• **Given data**:
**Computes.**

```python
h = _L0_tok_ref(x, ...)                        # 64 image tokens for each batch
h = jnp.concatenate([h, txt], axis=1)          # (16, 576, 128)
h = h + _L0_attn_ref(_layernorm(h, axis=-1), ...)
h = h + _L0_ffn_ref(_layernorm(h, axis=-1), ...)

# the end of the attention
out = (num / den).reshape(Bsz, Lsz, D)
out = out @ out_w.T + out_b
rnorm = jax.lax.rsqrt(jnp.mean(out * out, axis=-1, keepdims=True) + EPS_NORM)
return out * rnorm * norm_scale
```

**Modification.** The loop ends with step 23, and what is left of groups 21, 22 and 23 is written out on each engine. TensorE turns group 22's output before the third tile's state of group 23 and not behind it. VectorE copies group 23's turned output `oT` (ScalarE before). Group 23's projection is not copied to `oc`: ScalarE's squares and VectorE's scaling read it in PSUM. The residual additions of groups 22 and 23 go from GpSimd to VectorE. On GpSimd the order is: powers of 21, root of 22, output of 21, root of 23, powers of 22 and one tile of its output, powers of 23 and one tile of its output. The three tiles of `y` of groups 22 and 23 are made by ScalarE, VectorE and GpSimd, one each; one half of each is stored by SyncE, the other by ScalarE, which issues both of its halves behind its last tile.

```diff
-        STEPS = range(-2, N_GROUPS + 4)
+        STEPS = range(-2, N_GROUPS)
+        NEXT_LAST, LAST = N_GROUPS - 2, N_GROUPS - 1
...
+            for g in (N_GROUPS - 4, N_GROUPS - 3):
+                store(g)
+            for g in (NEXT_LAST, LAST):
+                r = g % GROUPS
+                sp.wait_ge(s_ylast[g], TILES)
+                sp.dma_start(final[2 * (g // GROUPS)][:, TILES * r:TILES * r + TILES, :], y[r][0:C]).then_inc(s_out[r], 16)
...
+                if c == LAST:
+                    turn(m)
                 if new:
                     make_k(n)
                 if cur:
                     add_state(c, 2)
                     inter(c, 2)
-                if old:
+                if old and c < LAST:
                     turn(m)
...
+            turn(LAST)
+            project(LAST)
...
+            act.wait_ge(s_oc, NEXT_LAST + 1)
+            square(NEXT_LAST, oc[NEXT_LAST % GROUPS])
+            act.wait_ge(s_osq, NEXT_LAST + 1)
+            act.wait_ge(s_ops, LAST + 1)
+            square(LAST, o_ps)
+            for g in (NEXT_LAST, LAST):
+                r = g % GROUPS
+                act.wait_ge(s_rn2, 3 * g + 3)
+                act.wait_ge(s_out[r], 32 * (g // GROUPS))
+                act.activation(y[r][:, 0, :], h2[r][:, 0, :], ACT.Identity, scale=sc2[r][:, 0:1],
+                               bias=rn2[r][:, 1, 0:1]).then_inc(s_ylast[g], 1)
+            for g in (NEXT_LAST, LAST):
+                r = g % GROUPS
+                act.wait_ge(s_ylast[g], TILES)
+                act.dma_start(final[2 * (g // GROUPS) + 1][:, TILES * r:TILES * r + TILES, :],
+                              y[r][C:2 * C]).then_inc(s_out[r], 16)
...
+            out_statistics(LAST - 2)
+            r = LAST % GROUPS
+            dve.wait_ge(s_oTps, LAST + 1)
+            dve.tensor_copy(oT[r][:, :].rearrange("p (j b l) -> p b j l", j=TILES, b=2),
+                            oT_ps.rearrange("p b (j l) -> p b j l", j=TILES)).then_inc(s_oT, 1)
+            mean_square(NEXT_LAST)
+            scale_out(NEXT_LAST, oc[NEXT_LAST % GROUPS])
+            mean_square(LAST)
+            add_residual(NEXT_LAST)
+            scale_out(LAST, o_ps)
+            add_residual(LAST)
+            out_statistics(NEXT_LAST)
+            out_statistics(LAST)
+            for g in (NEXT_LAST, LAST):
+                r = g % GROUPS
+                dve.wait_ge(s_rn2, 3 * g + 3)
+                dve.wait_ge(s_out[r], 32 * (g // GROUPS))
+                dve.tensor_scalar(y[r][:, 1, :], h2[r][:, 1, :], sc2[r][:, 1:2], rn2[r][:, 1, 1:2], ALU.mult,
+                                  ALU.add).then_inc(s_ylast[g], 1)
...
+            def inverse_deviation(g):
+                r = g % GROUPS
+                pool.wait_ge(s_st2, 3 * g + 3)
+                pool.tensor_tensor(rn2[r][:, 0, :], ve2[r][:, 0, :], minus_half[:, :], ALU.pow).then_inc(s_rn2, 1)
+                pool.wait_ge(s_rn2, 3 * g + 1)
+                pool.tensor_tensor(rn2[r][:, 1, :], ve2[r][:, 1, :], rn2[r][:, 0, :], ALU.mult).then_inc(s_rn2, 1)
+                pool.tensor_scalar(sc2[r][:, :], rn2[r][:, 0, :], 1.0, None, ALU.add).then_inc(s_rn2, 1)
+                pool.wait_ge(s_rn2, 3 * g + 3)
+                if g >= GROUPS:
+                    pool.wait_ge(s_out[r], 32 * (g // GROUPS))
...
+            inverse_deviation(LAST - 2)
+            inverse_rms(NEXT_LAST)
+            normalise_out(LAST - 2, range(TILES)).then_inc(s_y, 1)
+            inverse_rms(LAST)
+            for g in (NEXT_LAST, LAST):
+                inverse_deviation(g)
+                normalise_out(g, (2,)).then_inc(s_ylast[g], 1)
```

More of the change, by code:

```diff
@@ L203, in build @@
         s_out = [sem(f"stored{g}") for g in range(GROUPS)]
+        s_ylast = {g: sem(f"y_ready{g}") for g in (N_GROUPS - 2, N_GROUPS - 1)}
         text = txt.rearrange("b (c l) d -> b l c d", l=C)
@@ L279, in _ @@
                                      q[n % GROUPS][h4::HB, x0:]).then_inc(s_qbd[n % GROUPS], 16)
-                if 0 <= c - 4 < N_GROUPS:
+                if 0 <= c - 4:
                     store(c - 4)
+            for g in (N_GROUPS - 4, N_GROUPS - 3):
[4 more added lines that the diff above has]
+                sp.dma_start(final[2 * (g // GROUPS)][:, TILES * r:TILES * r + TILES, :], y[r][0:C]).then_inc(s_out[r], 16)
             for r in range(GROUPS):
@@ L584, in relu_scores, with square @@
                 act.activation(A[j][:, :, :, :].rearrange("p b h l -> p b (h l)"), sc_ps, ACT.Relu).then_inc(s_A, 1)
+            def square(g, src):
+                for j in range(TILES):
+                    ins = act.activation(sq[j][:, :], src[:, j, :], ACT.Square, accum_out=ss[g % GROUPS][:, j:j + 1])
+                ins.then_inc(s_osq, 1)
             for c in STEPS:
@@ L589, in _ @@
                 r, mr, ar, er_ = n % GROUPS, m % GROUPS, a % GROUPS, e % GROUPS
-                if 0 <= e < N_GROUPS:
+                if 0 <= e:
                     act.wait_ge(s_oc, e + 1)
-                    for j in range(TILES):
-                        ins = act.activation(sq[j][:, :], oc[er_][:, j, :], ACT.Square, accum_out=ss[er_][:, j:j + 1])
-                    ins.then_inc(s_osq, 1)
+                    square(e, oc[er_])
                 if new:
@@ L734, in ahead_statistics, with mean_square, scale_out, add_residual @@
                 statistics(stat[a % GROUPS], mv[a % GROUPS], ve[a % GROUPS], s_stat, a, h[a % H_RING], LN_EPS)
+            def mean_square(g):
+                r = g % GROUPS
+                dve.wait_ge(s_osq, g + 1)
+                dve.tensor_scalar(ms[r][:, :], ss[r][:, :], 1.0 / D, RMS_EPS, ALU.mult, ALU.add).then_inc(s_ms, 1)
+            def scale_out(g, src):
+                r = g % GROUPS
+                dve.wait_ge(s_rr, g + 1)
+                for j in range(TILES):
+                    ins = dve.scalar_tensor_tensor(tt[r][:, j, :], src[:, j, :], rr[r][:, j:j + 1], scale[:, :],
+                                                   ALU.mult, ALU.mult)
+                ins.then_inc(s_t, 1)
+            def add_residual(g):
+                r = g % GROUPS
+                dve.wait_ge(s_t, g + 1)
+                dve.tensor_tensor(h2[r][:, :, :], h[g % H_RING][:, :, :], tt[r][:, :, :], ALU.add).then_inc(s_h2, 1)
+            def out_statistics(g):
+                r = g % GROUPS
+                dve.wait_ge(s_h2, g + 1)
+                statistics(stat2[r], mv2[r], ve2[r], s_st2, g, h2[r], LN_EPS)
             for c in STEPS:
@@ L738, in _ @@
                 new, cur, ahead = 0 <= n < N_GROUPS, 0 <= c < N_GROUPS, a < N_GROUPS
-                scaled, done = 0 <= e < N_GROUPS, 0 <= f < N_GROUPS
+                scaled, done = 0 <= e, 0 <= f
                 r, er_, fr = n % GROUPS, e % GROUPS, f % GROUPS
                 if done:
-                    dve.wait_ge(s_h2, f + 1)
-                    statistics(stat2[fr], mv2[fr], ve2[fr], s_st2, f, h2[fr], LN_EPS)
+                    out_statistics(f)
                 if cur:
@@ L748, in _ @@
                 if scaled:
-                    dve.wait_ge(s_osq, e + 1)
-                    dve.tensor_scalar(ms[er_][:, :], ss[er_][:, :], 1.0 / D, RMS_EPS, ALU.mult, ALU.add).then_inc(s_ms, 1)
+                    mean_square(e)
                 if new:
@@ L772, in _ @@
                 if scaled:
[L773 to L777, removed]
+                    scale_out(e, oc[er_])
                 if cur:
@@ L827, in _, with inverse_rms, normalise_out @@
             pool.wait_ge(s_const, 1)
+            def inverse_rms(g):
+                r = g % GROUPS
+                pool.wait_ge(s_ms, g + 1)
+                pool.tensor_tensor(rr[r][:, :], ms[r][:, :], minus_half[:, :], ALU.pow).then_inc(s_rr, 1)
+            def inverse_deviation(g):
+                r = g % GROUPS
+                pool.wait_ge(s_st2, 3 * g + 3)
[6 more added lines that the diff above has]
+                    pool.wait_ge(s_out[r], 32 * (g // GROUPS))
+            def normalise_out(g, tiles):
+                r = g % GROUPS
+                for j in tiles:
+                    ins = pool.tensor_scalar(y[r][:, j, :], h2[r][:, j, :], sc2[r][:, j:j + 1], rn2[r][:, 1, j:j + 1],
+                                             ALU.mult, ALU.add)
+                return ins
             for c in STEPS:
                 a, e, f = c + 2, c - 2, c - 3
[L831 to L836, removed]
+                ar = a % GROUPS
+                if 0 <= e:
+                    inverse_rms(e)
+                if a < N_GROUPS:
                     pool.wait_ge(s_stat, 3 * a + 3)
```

• **Exercise**:
Return every line of the material in which the word "above" is found.

• **Response**:
[4 more added lines that the diff above has]
[6 more added lines that the diff above has]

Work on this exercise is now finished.